Ability to set Teams and Team Members at the Org level, not only Rulesets

[brianespinosa]

Prerequisites:

• Is the functionality available in the GitHub UI? If so, please provide a link to information about the feature.

Currently this functionality is available to set at the org level here: https://github.com/orgs/<org-name>/teams where teams can be created and members added to them.

• Is the functionality available through the GitHub API? If the functionality is available, please provide links to the
  API documentation (https://developer.github.com/v3/) as well as the Octokit documentation (https://octokit.github.io/).

Yes. API functionality is available for:

• Managing teams teams: https://docs.github.com/en/rest/teams/teams?apiVersion=2022-11-28
• Managing team members: https://docs.github.com/en/rest/teams/members?apiVersion=2022-11-28

New Feature

Currently it is not possible to target any org settings except for rulesets. We would like to use the safe-settings app to also manage our teams at the org level, and manage members. These functionalities are fully available in the GitHub UI right now, and have full API support, as referenced above.

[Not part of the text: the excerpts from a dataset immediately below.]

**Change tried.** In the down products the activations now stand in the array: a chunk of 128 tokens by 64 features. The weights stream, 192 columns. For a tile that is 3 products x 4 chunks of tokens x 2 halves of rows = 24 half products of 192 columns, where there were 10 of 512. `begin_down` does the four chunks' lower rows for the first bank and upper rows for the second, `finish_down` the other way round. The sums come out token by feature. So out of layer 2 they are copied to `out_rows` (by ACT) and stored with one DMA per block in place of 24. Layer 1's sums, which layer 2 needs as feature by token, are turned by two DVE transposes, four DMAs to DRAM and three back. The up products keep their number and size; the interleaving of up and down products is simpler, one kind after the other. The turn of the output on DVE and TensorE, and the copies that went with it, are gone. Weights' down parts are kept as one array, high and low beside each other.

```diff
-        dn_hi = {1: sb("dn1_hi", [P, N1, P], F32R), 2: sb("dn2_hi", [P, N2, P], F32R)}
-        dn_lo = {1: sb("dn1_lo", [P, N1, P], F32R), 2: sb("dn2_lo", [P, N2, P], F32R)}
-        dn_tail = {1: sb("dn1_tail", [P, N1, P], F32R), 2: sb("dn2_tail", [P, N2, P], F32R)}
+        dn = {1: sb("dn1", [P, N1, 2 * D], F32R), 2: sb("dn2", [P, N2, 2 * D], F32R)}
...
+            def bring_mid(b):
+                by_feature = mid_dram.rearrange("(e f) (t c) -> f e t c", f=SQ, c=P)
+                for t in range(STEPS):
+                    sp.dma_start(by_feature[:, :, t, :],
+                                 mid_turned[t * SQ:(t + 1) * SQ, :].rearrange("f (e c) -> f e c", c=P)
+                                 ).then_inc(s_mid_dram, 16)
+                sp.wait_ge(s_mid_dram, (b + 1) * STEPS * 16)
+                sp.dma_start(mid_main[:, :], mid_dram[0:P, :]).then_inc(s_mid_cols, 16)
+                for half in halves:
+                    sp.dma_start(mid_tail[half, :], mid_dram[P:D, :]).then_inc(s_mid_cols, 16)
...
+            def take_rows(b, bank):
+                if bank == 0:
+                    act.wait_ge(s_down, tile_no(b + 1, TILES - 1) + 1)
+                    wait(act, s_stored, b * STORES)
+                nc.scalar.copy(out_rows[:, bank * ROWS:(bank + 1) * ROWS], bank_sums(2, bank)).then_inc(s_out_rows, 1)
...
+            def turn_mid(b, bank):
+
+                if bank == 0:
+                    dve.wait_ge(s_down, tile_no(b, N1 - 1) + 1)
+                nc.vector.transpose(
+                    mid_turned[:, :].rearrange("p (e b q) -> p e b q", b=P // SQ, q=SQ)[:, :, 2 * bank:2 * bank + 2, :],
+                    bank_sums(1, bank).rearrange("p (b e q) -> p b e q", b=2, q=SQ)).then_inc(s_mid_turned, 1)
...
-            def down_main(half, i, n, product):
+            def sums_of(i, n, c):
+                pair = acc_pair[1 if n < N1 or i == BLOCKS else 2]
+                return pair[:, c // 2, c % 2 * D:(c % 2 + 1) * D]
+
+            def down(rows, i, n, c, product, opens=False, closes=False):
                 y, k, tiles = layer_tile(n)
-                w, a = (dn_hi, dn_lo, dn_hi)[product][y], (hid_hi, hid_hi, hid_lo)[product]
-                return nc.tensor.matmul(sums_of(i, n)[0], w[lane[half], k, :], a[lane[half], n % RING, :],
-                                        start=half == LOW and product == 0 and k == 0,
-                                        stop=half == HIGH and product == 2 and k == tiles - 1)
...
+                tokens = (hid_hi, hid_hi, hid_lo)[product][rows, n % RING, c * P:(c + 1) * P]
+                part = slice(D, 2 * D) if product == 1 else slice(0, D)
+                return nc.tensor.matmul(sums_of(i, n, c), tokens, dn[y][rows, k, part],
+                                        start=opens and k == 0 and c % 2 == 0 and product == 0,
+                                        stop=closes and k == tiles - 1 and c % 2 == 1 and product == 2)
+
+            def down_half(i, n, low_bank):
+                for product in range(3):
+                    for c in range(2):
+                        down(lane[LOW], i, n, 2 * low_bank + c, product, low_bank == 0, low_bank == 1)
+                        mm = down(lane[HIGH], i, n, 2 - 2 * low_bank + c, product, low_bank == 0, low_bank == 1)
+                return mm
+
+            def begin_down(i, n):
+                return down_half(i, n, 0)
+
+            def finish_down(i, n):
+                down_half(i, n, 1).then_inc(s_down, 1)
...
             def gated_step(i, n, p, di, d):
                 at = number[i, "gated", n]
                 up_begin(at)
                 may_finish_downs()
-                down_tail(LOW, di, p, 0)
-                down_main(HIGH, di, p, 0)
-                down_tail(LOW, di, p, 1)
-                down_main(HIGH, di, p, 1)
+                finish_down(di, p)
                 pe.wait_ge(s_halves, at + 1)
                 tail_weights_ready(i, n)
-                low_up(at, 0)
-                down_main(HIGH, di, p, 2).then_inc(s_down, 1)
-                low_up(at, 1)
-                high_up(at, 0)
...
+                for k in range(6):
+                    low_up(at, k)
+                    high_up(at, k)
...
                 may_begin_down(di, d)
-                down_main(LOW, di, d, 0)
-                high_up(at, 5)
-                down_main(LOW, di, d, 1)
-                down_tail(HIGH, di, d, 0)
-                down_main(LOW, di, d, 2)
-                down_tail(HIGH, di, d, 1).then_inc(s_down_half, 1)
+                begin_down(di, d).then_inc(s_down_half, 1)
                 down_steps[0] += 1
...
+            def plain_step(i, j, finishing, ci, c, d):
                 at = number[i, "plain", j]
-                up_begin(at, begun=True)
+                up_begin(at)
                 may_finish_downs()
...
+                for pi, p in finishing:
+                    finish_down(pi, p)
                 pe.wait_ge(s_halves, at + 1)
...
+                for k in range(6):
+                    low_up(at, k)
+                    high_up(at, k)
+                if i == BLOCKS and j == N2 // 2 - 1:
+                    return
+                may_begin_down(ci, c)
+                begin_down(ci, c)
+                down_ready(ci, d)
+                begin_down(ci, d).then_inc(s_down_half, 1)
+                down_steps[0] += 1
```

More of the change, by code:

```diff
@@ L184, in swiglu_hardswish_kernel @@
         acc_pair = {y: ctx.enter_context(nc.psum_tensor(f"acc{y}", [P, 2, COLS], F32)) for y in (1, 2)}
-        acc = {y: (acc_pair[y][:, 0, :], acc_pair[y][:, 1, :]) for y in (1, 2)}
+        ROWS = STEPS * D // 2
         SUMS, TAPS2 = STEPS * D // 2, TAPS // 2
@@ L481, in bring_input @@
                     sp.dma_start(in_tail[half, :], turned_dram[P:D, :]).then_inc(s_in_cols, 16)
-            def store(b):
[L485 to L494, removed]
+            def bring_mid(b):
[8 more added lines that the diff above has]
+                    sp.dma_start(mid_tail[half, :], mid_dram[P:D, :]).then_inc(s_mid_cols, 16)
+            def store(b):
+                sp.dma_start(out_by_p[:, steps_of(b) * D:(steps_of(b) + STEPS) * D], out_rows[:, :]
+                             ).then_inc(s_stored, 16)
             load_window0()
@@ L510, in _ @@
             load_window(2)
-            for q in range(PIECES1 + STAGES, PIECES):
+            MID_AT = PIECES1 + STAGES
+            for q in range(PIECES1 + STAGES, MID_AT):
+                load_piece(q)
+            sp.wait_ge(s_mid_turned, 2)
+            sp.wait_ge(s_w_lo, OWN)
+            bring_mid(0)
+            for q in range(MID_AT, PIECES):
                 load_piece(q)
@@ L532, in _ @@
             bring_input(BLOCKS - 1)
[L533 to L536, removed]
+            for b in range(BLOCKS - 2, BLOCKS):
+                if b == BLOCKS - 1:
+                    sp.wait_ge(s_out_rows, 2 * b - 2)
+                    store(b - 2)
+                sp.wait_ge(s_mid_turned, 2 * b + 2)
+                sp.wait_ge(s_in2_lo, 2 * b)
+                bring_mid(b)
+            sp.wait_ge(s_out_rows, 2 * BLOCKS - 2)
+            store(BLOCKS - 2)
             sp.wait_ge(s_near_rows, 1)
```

If it is possible to manage teams and team members with the bot, we do not need to have org owners that can use the UI to manually manage these settings and we can use the PR approval flow to keep things consistent across our org.

Because Teams can have sub-teams, it might make sense to have the settings for teams to be its own file like teams.yml where Team name, details, members, sub-teams, etc... can be defined below nested as deeply as users might need to.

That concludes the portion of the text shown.